Similar to virtual machines, containers are a form of virtualization that package software and the multiple dependencies required to run that software into a single, distributable environment. That container can then be run on any system that is running the appropriate engine (Docker, Podman, etc.). They are often lighter and more agile than virtual machines but can include increased security risks if not deployed correctly. In general, virtual environments managed using tools like Conda as discussed in ‘Getting started with Conda, Virtual Environments, and Python’ should provide sufficient isolation for most geospatial computing cases without the need to familiarize oneself with container technologies, but containers can be a helpful tool in cases when neither virtual environments or virtual machines are feasible.

For examples on leveraging containers to run highly-customized development environments with Jupyter, RStudio, or VS Code, see Using Containers for Development Environments.

It is important to note that most containers can only run in Linux environments. Each of the container systems listed below include tools and steps for setting up simple, Linux environments from which containers can be ran on either Windows or Mac machines.

Additionally, a large majority of container images are built with a simplified Linux distribution (often Ubuntu) as their base image. While some images have been built with Windows Server as their base image, it is important to note that these images cannot and likely never will run a desktop environment and/or graphical user interface (GUI).

Container Images

There are many open container registries, where you can find publicly shared container images. Docker Hub is one of the most popular options and can be a useful tool when searching for images. In general, you should be careful when selecting images and be sure to select images that are well-maintained. If you need a very minimal environment with Conda/Mamba, Conda-forge’s mambaforge image can be a good place to start as you’ll be able to install packages with APT or Mamba.

Python

  • Jupyter - Minimal Notebook: A Jupyter server running JupyterLab and a Python kernel. No geospatial packages are included in this environment, but it is an excellent base image for creating customized Jupyter environments.

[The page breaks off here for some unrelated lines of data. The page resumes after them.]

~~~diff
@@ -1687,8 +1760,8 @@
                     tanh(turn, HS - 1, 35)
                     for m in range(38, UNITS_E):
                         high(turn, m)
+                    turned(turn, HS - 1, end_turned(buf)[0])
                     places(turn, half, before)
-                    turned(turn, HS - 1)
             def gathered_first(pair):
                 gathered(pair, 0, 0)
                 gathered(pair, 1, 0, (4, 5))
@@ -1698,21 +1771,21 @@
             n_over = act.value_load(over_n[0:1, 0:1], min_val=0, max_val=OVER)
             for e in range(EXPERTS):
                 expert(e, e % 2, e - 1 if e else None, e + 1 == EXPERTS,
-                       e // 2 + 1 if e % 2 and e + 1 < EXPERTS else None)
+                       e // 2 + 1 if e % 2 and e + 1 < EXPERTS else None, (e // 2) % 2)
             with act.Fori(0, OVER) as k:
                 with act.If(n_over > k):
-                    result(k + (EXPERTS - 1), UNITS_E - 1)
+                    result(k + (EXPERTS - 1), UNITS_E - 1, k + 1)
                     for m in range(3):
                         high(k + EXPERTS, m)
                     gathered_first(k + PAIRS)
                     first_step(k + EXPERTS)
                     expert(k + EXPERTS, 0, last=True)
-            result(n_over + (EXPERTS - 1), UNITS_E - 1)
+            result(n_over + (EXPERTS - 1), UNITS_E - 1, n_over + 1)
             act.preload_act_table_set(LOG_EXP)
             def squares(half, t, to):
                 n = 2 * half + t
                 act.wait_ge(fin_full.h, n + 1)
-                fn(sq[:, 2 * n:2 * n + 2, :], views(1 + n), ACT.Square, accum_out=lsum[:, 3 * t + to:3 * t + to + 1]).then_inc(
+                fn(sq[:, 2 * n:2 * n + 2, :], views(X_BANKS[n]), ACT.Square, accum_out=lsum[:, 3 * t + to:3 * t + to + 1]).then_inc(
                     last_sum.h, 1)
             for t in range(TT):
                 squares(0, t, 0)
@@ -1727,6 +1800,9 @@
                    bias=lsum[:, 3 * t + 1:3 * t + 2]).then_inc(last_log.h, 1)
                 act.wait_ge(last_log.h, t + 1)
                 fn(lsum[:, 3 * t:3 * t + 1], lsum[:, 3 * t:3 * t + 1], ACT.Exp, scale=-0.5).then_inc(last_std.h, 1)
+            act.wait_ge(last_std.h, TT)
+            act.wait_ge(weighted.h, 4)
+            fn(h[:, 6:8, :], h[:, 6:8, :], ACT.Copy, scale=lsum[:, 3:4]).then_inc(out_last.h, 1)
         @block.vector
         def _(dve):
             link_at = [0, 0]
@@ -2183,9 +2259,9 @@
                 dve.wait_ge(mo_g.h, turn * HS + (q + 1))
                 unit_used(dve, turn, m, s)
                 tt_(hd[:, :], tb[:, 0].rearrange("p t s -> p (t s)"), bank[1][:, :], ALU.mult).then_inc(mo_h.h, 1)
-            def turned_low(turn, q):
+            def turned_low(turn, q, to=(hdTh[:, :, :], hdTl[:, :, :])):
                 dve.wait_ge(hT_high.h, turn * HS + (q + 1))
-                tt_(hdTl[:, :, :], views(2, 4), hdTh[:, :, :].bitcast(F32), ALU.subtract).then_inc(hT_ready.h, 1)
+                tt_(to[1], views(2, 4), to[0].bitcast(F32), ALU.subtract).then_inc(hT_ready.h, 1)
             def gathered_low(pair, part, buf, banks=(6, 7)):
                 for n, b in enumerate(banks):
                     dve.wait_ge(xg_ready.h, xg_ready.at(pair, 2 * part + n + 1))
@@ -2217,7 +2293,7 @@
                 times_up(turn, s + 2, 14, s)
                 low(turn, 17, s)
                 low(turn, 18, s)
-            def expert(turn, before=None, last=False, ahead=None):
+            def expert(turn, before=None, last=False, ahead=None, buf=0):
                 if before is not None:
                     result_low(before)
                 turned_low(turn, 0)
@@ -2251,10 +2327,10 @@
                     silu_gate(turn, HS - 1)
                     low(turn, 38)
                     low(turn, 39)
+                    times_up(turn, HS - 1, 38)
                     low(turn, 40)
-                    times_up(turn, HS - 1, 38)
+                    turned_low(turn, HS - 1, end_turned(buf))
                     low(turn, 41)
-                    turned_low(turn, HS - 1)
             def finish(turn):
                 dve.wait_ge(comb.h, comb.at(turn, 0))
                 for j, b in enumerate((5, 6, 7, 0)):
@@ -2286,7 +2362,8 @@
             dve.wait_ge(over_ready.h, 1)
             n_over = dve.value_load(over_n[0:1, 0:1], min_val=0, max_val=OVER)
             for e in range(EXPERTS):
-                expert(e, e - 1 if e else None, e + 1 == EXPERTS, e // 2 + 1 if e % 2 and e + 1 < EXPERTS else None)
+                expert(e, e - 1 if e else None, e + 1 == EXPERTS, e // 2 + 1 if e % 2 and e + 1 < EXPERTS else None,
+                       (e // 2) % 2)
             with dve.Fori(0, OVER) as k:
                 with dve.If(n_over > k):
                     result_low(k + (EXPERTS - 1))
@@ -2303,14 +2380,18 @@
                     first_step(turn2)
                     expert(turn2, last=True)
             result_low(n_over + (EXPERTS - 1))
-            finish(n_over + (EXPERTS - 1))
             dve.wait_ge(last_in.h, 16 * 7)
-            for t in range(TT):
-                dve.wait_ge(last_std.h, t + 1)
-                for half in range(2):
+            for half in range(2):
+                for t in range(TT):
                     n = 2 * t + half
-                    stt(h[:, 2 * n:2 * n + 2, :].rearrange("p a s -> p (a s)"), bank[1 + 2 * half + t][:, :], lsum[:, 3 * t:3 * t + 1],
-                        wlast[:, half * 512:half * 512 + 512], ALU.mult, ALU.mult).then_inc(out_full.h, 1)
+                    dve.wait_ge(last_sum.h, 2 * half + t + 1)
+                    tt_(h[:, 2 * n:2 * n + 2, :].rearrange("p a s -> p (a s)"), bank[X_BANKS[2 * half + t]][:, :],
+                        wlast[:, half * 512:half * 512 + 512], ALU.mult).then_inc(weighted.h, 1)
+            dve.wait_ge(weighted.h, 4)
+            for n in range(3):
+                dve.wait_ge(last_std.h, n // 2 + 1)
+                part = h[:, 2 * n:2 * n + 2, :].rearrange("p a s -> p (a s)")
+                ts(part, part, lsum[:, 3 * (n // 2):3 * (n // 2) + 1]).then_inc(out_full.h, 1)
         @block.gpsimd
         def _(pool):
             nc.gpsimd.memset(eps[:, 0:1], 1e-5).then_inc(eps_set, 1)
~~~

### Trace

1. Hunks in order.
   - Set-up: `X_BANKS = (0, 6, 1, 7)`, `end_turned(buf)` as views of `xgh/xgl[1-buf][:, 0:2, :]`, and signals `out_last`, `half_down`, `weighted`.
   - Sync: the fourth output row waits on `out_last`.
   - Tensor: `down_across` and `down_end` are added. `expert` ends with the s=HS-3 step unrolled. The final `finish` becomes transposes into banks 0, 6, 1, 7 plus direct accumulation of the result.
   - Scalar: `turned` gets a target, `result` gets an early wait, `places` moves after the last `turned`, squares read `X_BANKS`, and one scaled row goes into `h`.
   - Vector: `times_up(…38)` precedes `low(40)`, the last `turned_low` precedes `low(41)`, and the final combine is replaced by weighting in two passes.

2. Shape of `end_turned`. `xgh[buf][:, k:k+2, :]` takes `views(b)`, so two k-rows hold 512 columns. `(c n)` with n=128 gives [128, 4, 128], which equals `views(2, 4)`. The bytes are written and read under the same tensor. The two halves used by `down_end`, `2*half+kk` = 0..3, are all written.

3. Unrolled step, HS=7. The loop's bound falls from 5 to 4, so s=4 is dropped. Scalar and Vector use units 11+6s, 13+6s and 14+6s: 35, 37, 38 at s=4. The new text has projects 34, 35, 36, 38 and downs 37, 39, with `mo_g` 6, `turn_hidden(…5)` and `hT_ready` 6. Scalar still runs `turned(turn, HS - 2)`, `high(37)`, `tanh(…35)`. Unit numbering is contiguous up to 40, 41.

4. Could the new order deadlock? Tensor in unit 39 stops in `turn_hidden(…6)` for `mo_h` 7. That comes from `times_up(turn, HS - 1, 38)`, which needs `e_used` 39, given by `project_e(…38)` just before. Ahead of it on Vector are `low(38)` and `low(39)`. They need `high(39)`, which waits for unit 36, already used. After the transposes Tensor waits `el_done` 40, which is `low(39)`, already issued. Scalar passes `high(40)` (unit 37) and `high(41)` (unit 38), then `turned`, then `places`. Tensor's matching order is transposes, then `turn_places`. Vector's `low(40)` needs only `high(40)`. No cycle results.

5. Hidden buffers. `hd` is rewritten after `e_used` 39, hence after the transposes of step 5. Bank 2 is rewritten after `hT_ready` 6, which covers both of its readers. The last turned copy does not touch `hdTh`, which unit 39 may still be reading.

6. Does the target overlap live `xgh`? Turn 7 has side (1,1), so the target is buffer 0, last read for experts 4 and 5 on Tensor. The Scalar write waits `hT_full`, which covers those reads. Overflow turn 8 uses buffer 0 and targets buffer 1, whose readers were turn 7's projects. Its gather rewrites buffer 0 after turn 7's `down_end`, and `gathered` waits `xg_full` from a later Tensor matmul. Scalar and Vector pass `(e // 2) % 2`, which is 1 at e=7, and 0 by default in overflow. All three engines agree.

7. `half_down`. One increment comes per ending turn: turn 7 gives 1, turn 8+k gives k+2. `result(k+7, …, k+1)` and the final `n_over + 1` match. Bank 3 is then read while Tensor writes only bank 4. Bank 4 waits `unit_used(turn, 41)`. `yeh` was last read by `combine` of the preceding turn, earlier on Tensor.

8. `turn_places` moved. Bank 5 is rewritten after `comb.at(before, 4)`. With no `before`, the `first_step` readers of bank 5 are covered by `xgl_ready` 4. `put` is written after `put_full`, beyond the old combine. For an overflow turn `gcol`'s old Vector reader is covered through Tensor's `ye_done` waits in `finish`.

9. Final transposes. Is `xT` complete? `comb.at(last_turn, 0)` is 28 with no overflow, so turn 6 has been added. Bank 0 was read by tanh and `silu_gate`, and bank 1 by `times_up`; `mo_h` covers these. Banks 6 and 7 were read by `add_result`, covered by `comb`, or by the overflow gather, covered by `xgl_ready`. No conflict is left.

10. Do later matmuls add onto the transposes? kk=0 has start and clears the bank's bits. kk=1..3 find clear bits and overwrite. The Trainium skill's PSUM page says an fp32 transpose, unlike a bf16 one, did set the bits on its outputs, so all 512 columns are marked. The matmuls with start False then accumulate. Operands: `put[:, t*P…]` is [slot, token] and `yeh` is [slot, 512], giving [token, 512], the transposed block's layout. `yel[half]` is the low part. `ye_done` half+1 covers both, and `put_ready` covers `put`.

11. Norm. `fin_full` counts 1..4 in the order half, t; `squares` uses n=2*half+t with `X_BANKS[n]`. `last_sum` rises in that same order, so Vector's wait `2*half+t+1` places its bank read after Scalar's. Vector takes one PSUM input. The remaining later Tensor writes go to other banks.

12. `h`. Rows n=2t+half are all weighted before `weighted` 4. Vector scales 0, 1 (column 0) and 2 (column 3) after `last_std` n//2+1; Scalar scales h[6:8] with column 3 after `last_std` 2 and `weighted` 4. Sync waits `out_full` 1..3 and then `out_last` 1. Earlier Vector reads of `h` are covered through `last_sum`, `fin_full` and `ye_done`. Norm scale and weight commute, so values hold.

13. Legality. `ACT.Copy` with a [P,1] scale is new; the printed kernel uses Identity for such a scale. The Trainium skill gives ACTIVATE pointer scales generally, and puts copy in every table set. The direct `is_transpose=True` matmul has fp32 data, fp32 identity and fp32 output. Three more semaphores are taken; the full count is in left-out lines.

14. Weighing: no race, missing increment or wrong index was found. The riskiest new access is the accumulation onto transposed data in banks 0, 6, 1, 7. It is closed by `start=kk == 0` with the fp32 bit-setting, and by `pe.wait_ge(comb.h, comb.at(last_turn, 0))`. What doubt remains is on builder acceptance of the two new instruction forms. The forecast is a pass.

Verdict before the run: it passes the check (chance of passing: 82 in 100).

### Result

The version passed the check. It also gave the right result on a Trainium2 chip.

  • GDS_ENV - GDS_PY: Built on top of Jupyter - Minimal Notebook, this image includes a large selection of Python geospatial packages.

R

  • Jupyter - R Notebook: Similarly built from Jupyter - Minimal Notebook, this image includes an R kernel and a few R packages. Custom R environments with a preference towards JupyterLab should use this as their base image.

  • GDS_ENV - GDS: Built on top of GDS_ENV - GDS_PY, this image includes an R kernel and a wide selection of R geospatial packages.

  • Rocker - Geospatial: Swapping JupyterLab for RStudio, this container image includes a range of R packages with a heavy focus on geospatial research.

Others

Engines

Apptainer (formerly Singularity)

Developed specifically for academic and high performance computing, Apptainer avoids some of the security pitfalls of other engines, like Docker, at the expense of certain functionalities. Apptainer can only run a specific container format, but it provides all the necessary tools to complete conversions.

For a few simple examples on using and running Apptainer, see High Performance Computing (HPC).

Podman

Similar to Apptainer, Podman avoids some of the security pitfalls found in Docker, but unlike Apptainer, Podman provides a more general-purpose container engine. When developing containers, Podman can provide a more flexible and feature-rich set of tooling compared to Apptainer. A common workflow may include building containers with Podman and then converting them to Apptainer containers prior to running in an HPC environment.

Docker

Docker is by far the most popular container system, so similar to Podman, it can provide a helpful tool for developing and running containers on your local machine. If you are still new to managing and running containers, Docker can be a good system to get started with because of the large collection of resources and tools that have been built around it.